Precursor B-cell lymphoblastic leukemia is a form of lymphoid leukemia in which too many B-cell lymphoblasts (immature white blood cells) are found in the blood and bone marrow. It is the most common type of acute lymphoblastic leukemia (ALL). It is sometimes additionally classified as a lymphoma, as designated leukemia/lymphoma.

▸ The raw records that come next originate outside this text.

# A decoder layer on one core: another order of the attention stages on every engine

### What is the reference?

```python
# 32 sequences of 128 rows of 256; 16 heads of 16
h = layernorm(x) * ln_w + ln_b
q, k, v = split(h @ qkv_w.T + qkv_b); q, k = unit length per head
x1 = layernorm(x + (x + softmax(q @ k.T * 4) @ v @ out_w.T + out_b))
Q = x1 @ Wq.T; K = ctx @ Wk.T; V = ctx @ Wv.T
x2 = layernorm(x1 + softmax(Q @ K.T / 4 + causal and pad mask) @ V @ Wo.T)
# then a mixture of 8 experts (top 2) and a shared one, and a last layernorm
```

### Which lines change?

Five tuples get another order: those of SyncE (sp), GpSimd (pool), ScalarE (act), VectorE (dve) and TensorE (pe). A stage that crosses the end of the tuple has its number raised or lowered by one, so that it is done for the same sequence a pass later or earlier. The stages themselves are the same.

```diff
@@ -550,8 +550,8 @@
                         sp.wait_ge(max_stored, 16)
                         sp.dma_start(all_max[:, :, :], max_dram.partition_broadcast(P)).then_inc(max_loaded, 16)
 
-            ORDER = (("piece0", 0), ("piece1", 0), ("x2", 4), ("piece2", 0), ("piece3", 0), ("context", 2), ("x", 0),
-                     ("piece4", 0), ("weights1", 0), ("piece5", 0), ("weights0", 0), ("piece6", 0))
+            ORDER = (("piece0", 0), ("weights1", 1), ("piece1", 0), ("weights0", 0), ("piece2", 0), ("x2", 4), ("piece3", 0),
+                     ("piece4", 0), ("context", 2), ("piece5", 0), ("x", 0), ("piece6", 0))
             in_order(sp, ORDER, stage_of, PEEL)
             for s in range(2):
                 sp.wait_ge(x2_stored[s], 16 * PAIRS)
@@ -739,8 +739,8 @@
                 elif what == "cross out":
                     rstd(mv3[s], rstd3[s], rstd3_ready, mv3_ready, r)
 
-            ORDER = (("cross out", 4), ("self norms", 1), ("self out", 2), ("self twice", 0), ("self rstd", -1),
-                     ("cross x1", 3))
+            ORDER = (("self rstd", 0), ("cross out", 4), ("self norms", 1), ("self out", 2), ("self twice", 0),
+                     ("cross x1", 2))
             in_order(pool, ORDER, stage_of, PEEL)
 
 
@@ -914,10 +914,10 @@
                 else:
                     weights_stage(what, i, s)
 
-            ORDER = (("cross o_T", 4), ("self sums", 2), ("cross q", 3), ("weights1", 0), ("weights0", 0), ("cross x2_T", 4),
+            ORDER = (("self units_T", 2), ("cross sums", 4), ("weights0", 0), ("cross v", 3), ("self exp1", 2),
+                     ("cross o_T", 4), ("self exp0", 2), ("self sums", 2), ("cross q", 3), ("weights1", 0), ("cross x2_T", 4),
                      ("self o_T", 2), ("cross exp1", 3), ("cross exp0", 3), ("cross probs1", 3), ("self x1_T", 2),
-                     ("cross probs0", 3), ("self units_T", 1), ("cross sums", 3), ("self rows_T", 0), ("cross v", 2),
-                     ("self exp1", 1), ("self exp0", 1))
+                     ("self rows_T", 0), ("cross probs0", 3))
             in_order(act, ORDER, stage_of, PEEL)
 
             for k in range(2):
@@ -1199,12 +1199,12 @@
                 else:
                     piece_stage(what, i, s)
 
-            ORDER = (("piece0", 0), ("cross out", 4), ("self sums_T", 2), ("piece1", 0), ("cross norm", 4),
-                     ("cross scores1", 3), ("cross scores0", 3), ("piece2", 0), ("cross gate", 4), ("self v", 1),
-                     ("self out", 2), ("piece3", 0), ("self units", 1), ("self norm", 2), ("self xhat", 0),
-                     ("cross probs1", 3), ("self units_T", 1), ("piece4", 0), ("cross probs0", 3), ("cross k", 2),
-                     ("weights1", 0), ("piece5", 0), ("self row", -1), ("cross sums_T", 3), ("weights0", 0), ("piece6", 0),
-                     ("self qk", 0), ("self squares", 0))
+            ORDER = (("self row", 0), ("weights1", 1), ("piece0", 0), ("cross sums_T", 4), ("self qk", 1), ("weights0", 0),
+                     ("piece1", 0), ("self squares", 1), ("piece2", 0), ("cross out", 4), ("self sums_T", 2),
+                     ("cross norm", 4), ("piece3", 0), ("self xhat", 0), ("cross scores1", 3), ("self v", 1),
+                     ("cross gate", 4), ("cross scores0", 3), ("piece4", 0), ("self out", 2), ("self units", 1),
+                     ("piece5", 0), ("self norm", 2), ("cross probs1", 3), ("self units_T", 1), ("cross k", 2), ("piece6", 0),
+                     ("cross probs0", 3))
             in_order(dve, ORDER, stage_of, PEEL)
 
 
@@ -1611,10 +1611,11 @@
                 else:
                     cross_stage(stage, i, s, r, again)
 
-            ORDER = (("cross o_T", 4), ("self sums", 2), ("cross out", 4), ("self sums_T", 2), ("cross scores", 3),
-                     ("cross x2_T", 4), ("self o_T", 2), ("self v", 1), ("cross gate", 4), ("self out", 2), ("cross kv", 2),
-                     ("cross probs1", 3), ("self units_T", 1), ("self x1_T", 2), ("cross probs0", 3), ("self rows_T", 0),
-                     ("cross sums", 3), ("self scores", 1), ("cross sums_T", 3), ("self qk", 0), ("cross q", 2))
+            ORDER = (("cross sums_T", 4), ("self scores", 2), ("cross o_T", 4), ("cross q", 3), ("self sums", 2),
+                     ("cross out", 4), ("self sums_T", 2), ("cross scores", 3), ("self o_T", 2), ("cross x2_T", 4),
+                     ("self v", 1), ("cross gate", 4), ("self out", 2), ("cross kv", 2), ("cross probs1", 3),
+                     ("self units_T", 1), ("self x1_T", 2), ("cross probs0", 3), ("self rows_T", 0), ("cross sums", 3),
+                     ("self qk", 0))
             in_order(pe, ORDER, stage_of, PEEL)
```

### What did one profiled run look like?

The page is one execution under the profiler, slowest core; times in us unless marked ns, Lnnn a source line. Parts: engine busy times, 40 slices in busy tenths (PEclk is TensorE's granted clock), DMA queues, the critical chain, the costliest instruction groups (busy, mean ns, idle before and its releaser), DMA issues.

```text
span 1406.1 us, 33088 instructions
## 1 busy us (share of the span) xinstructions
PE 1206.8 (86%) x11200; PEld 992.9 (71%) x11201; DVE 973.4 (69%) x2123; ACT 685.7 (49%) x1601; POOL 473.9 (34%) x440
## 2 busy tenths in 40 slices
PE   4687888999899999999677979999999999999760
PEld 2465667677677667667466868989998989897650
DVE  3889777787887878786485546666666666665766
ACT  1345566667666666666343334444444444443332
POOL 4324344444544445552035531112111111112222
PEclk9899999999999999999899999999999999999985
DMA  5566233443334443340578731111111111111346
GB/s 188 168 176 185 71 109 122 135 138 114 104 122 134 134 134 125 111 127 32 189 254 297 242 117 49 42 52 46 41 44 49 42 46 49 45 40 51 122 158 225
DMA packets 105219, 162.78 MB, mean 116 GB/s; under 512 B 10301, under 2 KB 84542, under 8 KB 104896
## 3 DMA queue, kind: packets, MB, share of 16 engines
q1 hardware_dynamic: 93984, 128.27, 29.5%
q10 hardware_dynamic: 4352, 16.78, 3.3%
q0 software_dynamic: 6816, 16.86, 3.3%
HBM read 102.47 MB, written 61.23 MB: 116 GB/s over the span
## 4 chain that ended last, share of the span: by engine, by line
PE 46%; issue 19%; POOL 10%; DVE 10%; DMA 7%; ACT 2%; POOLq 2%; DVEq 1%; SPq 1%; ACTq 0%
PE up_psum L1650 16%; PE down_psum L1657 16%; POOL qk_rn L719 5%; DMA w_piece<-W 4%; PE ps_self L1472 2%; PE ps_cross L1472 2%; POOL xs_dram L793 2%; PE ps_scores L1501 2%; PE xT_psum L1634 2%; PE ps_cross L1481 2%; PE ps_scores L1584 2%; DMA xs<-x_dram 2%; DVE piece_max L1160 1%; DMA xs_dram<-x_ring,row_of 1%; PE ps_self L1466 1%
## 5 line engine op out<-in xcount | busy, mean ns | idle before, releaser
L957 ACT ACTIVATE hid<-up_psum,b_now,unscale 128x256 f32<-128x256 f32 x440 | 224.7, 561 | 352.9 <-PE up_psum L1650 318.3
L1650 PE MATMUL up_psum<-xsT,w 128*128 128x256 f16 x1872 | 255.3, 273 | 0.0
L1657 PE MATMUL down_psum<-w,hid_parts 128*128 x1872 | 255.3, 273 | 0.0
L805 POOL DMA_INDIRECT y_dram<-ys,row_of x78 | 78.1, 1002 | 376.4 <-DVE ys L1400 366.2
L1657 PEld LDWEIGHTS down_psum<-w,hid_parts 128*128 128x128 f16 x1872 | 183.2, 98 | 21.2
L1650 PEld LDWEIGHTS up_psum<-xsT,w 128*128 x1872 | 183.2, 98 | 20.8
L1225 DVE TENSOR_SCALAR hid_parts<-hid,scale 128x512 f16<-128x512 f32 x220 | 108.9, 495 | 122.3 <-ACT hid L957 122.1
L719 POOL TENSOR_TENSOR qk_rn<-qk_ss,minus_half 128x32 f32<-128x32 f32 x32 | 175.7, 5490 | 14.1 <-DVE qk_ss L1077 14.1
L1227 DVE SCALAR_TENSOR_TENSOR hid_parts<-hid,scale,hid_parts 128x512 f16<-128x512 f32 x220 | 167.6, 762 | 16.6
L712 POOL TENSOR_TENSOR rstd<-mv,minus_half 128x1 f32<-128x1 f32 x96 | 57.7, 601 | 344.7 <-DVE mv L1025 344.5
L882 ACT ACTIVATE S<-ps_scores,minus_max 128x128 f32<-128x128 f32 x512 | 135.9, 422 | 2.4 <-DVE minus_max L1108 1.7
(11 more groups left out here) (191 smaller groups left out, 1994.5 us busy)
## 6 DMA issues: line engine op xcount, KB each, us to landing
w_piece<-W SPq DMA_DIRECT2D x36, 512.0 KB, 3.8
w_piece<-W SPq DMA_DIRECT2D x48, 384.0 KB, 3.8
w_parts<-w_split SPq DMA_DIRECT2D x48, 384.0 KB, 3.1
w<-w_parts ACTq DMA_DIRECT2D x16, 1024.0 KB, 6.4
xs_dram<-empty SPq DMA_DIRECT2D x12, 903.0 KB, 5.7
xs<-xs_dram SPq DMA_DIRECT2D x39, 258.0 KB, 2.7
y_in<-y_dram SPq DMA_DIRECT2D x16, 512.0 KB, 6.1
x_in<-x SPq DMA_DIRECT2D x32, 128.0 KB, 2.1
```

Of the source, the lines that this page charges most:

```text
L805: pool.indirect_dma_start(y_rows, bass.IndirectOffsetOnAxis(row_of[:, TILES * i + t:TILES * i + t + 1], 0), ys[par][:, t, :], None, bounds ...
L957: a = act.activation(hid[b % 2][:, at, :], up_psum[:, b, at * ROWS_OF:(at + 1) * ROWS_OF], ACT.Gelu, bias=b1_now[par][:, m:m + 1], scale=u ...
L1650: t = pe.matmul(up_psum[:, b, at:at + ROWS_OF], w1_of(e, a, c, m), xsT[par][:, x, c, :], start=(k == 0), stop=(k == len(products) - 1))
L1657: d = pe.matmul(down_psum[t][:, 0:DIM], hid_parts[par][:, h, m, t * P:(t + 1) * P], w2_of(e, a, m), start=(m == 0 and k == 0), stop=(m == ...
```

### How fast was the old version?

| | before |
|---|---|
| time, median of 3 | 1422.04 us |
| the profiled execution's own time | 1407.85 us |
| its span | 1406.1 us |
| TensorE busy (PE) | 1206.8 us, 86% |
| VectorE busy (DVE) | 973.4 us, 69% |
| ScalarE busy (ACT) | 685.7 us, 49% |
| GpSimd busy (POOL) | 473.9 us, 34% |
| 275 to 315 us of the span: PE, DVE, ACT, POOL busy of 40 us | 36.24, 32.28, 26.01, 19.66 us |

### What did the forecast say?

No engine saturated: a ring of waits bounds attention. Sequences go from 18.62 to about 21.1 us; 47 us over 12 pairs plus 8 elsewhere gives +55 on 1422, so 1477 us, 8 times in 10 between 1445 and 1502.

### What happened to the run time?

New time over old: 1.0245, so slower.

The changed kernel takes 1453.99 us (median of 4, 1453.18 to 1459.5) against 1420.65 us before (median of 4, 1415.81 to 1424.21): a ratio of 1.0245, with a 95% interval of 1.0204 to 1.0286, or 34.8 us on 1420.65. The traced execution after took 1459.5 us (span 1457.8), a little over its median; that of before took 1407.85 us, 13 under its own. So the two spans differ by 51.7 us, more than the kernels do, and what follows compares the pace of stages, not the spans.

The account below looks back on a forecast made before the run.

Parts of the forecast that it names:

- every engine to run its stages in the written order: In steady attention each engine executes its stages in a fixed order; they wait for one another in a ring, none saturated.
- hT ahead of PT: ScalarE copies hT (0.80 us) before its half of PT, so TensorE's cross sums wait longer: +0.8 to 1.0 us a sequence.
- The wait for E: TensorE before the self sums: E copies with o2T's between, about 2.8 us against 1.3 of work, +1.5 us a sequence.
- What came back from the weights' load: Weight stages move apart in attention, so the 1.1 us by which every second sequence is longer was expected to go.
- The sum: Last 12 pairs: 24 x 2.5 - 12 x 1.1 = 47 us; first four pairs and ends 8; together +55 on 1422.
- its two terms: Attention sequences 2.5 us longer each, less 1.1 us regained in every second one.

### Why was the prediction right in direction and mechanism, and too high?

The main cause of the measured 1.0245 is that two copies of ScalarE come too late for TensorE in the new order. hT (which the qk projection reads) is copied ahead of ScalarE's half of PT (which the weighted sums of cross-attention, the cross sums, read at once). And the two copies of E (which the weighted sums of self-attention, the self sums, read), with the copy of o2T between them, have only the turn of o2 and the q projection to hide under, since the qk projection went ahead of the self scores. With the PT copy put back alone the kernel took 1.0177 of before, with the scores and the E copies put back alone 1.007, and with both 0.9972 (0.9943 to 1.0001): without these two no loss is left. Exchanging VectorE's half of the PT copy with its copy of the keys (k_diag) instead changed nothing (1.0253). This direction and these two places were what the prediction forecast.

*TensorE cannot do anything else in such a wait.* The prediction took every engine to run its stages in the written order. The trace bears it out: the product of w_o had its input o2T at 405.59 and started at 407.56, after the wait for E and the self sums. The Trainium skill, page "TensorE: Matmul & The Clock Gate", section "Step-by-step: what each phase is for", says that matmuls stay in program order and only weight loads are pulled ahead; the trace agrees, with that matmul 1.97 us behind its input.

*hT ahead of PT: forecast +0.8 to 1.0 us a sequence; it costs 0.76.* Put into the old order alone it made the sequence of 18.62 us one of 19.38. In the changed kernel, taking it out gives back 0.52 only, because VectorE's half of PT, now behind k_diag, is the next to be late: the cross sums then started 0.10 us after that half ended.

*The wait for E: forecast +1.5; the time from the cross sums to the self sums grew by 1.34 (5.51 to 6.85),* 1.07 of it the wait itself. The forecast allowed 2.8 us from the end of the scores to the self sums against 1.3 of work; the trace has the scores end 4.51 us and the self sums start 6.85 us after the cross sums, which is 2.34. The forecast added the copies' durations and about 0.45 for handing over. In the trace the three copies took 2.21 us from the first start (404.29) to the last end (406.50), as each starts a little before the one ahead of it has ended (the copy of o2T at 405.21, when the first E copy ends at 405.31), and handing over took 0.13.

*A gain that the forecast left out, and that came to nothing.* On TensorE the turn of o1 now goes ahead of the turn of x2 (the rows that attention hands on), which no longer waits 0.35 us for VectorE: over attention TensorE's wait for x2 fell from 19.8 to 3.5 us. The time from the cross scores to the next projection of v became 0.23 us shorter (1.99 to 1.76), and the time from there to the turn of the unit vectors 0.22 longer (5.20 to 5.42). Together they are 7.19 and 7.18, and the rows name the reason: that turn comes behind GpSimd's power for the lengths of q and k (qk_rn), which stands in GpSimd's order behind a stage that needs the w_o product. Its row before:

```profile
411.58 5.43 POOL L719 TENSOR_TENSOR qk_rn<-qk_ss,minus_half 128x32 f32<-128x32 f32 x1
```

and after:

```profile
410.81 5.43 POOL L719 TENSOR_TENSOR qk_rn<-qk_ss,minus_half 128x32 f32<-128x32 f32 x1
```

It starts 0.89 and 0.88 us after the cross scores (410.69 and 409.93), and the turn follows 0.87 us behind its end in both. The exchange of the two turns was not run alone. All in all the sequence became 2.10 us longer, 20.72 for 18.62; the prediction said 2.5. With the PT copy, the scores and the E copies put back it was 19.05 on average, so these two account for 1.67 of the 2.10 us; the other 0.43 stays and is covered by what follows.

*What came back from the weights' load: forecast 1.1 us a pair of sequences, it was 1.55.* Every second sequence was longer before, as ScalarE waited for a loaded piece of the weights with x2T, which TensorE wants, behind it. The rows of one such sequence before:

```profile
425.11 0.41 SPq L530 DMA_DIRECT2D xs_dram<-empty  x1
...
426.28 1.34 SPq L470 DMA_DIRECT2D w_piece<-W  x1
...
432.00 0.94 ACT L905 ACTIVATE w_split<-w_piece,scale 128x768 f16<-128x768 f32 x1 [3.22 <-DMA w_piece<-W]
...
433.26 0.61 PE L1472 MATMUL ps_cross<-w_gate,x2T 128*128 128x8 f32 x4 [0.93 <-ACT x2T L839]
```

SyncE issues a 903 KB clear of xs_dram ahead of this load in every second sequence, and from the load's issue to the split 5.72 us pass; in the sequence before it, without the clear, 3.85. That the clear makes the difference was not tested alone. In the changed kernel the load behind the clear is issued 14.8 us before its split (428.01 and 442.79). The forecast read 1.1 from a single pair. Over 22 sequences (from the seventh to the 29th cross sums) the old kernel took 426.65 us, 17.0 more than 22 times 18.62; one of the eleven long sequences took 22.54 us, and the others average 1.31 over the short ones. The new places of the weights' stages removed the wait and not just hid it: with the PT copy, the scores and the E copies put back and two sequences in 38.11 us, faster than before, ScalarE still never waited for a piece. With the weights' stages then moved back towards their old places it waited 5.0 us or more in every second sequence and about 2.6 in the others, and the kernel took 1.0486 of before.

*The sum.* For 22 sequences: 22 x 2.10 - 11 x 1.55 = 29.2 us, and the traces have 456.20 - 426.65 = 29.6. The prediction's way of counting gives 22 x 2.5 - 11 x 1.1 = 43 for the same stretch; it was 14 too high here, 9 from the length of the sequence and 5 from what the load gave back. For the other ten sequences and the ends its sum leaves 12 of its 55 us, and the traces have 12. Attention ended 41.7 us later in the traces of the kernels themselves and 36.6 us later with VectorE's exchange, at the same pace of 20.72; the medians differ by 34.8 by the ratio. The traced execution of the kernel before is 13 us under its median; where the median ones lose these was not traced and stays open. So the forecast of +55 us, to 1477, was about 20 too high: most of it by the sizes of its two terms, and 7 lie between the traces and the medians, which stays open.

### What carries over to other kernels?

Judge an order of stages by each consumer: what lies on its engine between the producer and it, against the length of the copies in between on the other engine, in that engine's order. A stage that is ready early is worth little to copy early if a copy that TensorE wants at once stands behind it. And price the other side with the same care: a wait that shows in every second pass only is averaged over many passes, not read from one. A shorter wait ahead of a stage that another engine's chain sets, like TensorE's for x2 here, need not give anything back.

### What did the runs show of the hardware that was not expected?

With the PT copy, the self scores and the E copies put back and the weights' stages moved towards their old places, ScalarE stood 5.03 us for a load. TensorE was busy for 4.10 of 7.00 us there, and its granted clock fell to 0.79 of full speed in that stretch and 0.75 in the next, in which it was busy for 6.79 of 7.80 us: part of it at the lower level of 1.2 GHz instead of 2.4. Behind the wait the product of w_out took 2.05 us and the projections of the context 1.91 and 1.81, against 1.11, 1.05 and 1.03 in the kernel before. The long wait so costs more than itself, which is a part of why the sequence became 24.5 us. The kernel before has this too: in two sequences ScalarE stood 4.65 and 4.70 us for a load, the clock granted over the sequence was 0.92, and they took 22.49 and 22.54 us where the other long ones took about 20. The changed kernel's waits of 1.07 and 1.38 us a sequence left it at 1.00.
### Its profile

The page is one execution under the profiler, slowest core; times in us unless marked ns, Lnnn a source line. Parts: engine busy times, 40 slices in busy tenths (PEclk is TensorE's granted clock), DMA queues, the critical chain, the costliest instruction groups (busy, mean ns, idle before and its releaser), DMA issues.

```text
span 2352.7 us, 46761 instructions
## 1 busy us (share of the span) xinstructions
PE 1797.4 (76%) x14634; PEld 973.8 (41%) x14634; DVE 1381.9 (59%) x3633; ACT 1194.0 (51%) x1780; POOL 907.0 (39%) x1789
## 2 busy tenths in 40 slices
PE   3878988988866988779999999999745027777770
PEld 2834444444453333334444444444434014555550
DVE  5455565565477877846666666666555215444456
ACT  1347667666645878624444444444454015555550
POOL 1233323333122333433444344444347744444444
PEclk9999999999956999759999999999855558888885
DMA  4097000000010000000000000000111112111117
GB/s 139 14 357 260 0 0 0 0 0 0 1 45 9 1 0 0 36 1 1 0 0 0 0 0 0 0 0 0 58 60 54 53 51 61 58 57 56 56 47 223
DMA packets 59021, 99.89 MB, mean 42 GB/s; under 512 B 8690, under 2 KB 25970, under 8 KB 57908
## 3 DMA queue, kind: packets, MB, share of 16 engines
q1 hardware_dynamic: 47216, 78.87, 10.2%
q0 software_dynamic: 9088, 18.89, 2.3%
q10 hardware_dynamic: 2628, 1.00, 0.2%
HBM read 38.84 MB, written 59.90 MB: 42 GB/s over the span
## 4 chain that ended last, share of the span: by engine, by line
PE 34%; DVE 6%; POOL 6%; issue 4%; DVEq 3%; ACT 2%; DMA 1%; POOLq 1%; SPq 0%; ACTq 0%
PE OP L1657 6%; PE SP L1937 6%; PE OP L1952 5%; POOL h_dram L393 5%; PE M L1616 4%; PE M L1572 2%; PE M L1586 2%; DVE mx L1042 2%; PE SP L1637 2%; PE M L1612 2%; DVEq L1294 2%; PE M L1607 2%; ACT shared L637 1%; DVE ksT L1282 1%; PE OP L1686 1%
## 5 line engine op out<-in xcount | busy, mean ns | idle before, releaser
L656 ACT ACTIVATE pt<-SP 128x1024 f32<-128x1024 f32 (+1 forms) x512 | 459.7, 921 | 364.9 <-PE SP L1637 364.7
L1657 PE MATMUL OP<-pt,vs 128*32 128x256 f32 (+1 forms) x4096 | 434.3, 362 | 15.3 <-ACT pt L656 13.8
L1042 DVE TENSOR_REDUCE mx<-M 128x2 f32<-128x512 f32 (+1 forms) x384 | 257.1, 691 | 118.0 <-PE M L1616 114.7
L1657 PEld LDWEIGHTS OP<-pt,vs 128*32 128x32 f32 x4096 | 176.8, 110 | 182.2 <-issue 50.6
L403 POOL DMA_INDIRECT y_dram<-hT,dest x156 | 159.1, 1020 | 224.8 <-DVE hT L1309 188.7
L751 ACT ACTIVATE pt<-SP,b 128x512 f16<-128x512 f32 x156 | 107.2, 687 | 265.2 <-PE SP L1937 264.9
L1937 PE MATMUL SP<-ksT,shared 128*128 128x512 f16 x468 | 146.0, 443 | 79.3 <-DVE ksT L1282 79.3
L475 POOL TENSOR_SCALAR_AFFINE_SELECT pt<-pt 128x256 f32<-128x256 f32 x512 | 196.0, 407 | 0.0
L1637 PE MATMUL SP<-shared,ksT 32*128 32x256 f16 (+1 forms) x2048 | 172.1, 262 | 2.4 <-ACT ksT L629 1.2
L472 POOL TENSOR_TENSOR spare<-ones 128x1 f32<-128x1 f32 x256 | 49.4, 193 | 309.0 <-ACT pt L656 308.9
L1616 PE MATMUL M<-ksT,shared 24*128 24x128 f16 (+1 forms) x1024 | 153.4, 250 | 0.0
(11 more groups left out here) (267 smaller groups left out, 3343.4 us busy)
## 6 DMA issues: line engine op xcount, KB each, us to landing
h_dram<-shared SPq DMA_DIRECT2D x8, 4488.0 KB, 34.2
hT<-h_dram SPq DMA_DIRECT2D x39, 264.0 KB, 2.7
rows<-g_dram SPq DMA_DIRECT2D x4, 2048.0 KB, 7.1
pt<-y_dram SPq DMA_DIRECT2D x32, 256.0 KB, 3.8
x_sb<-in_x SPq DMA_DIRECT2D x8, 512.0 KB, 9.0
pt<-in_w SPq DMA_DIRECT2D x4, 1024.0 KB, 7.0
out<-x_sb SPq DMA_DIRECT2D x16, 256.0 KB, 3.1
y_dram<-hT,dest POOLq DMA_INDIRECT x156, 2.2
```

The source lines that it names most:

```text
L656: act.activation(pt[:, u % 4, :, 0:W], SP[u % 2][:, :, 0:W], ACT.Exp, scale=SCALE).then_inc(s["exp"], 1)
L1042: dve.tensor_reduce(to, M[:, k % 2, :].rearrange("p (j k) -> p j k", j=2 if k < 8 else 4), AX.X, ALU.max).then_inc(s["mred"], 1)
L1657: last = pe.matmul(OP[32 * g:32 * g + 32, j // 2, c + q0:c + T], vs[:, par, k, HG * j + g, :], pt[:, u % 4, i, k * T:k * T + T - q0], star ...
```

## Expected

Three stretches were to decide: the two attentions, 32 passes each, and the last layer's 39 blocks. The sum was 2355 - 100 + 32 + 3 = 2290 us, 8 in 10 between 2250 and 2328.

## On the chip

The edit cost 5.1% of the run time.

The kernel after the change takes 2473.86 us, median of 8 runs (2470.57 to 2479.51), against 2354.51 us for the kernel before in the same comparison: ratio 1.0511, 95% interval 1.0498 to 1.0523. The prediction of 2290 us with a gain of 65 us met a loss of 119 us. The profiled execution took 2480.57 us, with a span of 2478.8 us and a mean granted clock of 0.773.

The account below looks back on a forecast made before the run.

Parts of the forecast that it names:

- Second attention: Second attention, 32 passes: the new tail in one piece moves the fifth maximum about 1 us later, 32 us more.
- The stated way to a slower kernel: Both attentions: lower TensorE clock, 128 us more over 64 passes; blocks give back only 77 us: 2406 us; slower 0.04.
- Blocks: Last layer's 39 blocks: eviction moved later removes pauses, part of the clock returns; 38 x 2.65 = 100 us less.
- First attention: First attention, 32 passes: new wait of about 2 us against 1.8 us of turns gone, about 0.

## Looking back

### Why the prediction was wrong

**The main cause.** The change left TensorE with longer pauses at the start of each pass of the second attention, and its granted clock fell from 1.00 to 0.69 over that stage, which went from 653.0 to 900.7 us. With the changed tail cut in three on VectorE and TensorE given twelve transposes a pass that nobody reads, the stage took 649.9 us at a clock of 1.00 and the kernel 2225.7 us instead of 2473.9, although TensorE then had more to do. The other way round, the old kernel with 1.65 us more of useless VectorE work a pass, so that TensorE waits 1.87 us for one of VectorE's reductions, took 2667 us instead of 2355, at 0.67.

ALL is the most prevalent childhood malignancy, with precursor B-cell ALL (B-ALL) accounting for approximately 75–80% of newly diagnosed pediatric ALL cases.

==Subtypes==
It consists of the following subtypes:

- t(9;22)-BCR/ ABL
- t(v;11q23)-MLL rearrangement
- t(1;19)-E2A/PBX1
- t(12;21)-ETV/ CBFα
- t(17;19)-E2A-HLF

==Molecular mechanisms==
One interesting model of precursor B ALL shows aberrant function of a single gene, namely Pax5, as capable to change phenotype of B cells toward precursor cells. In approximately two-thirds of pediatric B-ALL patients, specific chromosomal translocations and their fusion genes are detectable, and these fusion genes play crucial roles as risk factors for strategic treatment. More than 200 fusion genes or mutated genes have been identified in ALL patients to date.

==Diagnosis==
t(12;21)-ETV/ CBFα has a better prognosis as compared to other subtypes.